= Martha Jean Steinberg =

American radio personality and pastor

Martha Jean "The Queen" Steinberg (September 9, 1930 – January 29, 2000) was an influential African-American radio broadcaster and later was also the pastor of her own church.

She was born Martha Jean Jones in Memphis, Tennessee. Her first radio job was on Memphis's WDIA starting in 1954 after winning a contest. There, she was one of the first female disc jockeys in the United States, with a program that included the latest R&B hits along with the typical "household hints" programming that was de rigueur at the time for female radio personalities. She was given the nickname "The Queen" while working there.

In 1963 she moved to Detroit, Michigan, where she was heard on WCHB and then throughout the late 1960s and 1970s on WJLB. On July 23, 1967, Steinberg convinced WJLB to cancel its normal evening programming and she did an on-air program calling for people to calm down and stop rioting. It has been suggested that this prevented the 1967 Detroit Riot from being worse than it was. During her time at WJLB, she led the station's on-air staff in protest of the fact that the station at the time had no African-American employees outside of the air staff.

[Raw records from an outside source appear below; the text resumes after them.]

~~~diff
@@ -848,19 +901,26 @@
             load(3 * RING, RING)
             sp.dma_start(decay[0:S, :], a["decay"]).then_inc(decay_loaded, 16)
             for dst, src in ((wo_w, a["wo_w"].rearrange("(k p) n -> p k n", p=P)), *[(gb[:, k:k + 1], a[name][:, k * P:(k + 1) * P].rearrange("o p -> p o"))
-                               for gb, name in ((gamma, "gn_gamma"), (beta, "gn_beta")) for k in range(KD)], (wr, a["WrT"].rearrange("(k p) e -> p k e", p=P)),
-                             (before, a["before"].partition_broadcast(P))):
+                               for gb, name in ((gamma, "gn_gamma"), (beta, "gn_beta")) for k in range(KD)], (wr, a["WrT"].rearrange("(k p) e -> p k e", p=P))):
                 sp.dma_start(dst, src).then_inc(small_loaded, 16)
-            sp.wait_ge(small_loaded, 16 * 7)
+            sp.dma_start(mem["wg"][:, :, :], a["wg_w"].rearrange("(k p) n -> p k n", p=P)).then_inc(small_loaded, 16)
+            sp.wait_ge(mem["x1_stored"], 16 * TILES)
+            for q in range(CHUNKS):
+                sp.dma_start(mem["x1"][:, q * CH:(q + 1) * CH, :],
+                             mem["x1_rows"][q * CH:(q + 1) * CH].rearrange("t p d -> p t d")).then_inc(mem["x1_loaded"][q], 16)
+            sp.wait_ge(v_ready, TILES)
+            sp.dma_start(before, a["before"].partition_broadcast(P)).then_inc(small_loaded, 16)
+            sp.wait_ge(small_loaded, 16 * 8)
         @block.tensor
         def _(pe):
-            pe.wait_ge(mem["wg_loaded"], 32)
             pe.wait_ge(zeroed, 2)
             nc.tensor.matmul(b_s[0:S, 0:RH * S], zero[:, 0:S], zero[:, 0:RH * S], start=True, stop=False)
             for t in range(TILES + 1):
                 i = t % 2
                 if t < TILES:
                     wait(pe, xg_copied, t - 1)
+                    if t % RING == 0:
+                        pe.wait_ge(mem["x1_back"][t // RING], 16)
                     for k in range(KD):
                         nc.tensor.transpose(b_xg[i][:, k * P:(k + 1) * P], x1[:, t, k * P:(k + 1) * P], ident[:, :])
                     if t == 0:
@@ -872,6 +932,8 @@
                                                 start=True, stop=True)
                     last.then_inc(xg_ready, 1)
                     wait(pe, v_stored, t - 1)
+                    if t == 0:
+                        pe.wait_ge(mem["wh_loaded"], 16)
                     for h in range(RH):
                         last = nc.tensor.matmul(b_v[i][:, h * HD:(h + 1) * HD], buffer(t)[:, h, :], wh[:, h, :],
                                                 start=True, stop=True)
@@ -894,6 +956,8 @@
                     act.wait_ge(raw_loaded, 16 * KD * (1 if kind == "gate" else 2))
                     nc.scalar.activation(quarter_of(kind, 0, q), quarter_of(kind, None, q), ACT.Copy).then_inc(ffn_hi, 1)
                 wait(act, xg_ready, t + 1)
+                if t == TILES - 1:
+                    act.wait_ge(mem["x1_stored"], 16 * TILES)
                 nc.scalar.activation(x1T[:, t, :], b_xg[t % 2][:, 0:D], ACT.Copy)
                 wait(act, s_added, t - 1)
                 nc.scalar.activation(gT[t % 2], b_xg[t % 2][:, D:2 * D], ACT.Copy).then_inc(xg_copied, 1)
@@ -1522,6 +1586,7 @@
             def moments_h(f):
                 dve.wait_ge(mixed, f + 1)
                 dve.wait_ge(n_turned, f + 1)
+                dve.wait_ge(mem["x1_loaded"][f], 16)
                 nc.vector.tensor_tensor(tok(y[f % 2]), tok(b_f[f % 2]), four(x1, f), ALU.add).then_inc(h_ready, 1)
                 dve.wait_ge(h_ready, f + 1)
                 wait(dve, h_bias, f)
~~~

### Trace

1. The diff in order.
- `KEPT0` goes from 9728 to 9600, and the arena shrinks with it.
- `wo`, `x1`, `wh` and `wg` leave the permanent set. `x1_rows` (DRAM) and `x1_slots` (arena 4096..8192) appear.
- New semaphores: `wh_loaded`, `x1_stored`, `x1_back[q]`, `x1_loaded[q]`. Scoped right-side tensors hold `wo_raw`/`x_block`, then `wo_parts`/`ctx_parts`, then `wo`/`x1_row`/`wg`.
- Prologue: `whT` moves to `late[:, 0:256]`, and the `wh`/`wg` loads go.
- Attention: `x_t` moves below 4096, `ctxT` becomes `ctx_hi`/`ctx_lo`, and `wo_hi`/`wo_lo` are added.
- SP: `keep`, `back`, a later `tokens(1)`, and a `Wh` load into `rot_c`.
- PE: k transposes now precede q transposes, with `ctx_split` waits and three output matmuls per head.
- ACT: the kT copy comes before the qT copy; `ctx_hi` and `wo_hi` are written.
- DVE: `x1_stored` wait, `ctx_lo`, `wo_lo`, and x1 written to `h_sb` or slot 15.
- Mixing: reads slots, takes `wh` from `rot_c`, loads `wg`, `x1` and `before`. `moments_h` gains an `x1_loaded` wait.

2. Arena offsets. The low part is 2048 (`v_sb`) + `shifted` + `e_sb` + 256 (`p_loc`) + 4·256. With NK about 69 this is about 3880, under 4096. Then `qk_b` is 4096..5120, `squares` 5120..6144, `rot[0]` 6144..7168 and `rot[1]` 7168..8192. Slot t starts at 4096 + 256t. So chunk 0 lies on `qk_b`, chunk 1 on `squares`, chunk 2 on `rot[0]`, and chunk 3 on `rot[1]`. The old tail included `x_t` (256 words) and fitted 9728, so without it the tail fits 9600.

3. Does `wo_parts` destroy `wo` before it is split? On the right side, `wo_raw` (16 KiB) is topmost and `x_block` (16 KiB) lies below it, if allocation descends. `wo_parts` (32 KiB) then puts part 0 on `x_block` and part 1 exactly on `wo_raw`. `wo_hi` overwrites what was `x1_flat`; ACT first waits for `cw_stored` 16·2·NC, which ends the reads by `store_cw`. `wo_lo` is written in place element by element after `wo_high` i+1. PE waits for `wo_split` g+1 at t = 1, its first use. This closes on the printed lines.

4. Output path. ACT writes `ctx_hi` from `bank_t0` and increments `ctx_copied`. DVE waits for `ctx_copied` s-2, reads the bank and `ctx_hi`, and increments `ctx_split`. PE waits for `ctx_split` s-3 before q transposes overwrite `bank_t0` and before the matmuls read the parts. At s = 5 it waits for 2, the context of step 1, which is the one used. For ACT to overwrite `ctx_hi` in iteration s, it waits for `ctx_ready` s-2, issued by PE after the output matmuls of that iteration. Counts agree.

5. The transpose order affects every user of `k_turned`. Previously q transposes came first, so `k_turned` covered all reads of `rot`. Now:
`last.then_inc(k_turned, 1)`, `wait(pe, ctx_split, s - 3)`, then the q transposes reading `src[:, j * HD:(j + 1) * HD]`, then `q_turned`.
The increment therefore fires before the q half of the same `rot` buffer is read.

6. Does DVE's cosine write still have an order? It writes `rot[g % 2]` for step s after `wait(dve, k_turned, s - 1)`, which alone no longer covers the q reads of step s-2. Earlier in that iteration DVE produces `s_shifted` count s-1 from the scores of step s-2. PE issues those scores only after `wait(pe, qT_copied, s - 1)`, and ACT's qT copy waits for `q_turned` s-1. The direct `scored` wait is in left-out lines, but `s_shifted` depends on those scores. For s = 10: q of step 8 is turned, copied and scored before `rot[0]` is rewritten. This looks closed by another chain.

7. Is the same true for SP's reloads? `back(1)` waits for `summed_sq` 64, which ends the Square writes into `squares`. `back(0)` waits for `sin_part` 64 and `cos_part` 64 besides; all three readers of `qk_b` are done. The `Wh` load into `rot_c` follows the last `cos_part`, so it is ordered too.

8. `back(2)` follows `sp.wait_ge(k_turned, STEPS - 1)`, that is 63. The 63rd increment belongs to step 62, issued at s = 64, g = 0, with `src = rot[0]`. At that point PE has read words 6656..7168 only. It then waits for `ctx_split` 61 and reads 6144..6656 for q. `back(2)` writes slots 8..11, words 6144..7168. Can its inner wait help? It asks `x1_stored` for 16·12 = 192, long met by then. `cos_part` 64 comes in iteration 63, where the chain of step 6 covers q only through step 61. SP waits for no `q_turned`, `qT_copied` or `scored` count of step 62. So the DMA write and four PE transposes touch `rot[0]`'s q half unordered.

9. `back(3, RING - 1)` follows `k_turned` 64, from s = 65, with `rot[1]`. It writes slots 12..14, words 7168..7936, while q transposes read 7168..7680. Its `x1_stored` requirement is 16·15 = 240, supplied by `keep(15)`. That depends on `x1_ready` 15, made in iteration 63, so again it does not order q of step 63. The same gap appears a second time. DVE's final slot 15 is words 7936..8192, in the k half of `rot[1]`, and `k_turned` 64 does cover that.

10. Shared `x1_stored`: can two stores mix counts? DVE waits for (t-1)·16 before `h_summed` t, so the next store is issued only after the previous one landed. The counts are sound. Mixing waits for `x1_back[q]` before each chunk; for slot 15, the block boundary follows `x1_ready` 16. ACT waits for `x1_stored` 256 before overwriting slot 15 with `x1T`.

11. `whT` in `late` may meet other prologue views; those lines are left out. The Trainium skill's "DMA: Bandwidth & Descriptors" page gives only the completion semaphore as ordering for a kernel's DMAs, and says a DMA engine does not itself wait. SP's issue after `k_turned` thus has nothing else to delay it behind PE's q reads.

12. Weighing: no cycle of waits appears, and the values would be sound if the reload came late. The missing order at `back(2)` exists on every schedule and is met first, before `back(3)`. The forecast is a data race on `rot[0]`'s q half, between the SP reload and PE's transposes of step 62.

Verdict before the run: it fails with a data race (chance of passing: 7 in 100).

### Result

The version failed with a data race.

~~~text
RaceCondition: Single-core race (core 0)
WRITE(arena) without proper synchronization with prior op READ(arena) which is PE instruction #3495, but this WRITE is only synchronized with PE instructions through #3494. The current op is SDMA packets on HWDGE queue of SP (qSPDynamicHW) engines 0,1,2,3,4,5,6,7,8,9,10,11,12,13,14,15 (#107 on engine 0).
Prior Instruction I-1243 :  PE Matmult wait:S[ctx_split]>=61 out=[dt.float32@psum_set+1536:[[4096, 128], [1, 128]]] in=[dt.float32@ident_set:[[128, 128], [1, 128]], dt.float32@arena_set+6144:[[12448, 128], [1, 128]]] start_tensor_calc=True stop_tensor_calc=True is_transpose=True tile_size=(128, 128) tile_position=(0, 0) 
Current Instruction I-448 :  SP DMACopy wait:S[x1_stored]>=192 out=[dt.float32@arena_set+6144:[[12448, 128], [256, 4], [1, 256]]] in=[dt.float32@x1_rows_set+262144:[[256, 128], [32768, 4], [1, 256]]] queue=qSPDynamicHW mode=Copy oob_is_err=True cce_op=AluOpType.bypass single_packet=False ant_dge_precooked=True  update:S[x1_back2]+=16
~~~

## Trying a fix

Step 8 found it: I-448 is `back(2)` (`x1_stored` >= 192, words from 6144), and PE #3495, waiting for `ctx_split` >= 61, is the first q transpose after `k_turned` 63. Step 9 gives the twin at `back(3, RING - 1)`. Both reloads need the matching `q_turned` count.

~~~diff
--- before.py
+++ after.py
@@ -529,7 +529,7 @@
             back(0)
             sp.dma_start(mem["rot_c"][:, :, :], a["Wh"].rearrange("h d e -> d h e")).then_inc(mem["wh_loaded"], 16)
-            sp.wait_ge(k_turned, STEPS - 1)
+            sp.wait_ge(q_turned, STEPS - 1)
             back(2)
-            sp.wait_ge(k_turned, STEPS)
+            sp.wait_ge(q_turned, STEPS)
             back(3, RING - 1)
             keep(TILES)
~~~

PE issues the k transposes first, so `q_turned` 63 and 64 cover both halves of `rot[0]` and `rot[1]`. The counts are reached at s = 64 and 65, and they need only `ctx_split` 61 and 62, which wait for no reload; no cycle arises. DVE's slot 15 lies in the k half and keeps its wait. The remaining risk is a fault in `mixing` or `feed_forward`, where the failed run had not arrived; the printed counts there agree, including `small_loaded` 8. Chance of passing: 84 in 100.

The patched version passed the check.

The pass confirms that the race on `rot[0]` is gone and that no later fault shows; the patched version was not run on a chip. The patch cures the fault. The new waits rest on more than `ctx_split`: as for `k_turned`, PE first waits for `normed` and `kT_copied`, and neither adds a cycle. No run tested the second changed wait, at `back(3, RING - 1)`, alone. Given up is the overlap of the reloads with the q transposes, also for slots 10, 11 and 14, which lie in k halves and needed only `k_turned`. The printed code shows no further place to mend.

She became an ordained minister in the 1970s and began using the sign-off "God loves you and I love you". In 1980, WJLB converted from AM to the FM dial (where it remains to this day), and Steinberg's show was dropped in the process. The former WJLB (AM) became WMZK with an ethnic format. In 1982, Steinberg purchased WMZK-AM and changed the call letters to WQBH in order to offer more gospel music-oriented programming. Steinberg remained on the air at WQBH (1400 on the AM dial) until her death. WQBH is now WDTK.

She had a cameo role as a television show host in the 1973 film Detroit 9000. In 2017 she was inducted into the Rhythm & Blues Hall of Fame. She was inducted into the Michigan Women's Hall of Fame in 1998.

Steinberg died in 2000 and is buried in Detroit's Elmwood Cemetery.

She is featured in an episode of Little America on AppleTV.